The most familiar device for registering charged particles is the Geiger counter. It cannot tell you anything about the particle except the fact that it has passed through the counter. The counter consists of a thin metal cylinder filled with gas. A wire electrode runs along the center of the tube and is kept at a high voltage (V) relative to the cylinder. When a particle passes through the tube, it causes ionization of the gas atoms and thus an electric discharge between the cylinder and the wire. The electric pulse can be counted by a computer or made to produce a click in a loudspeaker. The number of counts per second tells us about intensity of the radiation.

Fluorescent screen[edit | edit source]

The very first detector was the fluorescent screen. When a charged particle hits the screen, a human eye can discern a flash of light at the point of impact. In fact, we all use this kind of detectors every day when watching TV of looking at a computer (if it does not have an LCD screen of course). Indeed, the images on the screens of their electron-ray tubes are formed by the accelerated electrons.

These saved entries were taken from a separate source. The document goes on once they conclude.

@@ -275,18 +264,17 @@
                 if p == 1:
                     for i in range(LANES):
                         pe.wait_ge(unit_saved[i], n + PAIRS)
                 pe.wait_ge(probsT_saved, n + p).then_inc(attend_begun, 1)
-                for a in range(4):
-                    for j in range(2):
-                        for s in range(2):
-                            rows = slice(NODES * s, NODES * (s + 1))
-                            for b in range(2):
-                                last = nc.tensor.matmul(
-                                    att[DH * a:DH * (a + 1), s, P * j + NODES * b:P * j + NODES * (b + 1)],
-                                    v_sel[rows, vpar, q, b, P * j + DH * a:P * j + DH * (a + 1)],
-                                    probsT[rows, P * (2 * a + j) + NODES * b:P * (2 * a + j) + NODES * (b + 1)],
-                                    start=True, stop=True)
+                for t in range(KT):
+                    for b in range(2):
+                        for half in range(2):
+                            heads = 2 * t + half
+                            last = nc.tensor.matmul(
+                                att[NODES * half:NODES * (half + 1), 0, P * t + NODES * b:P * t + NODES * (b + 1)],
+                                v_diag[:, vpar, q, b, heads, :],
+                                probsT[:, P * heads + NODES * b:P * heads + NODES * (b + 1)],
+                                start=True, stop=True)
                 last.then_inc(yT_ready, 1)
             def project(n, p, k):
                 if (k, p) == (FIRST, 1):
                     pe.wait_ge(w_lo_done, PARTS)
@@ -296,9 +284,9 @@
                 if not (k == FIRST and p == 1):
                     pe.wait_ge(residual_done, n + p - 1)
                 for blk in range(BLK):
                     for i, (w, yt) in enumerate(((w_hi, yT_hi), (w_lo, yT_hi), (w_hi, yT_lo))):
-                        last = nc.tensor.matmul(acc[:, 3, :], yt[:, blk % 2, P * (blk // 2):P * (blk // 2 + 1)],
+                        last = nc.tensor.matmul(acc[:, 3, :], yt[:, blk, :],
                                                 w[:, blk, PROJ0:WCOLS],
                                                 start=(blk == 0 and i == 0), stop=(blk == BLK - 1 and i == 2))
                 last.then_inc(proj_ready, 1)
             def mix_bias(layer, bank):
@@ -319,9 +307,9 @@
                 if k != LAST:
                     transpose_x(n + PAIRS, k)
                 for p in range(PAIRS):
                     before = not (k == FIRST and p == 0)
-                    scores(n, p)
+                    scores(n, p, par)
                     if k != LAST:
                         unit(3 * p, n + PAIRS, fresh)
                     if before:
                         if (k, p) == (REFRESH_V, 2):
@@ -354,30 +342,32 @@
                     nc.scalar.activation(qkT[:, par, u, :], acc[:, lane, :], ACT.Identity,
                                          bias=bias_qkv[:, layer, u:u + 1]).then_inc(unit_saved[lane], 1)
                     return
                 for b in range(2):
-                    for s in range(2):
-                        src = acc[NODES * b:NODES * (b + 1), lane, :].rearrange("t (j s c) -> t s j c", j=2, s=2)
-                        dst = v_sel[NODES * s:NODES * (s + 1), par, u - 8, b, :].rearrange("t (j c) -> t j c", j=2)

Photo-emulsion[edit | edit source]

Another type of particle detector, dating back to Becquerel, is the nuclear photographic emulsion. Passage of charged particles is recorded in the emulsion in the same way that ordinary black and white photographic film records a picture. The only difference is that nuclear photoemulsion is made rather thick in order to catch a significant part of the particle path. After the developing, a permanent record of the charged particle trajectory is available.

Wilson's chamber[edit | edit source]

In the fields of sub-atomic physics and nuclear physics, Wilson's cloud chamber is the most fundamental device to observe the trajectories of particles. Its basic principle was discovered by C. T. R. Wilson in 1897, and it was put to the practical use in 1911.

The top and the side of the chamber are covered with round glasses of several centimeters in diameter. At the bottom of the chamber, a piston is placed. The air filled in the chamber is saturated with vapor of water. When pulling down the piston quickly, the volume of the chamber would be expanded and the temperature goes down. As a result, the air inside would be supersaturated with the vapor. If a fast moving charged particle enters the chamber when it is in such a supersaturated state, the vapor of water would condense along the line of the ions generated by the particle, which is the path of the particle. Thus we can observe the trace, and also take a photograph. To make clear the trace, a light is sometimes illuminated from the side. When placing the cloud chamber in a magnetic field, we can obtain various informations about the charged particle by measuring the curvature of the trace and other data. The bubble chamber and the spark chamber have taken place of the cloud chamber which is nowadays used only for the educational purposes. Wilson's cloud chamber has however played a very important role in the history of physics.

Bubble chamber[edit | edit source]

Bubble chamber is a particle detector of major importance during the initial years of high-energy physics. The bubble chamber has produced a wealth of physics from about 1955 well into the 1970s. It is based on the principle of bubble formation in a liquid heated above its boiling point, which is then suddenly expanded, starting boiling where passing charged particles have ionized the atoms of the liquid. The technique was honoured by the Nobel prize award to D. Glaser in 1960. Even today, bubble chamber photographs provide the aesthetically most appealing visualization of subnuclear collisions.

Spark chamber[edit | edit source]

Spark chamber is a historic device using electric discharges over a gap between two electrodes with large potential difference, to render passing particles visible. Sparks occurred where the gas had been ionized. Most often, multiple short gaps were used, but wide-gap chambers with gaps up to 40 cm were also built. The spark chamber is still of great scientific value in that it remains relatively simple and cheap to build as well as enabling an observer to view the paths of charged particles.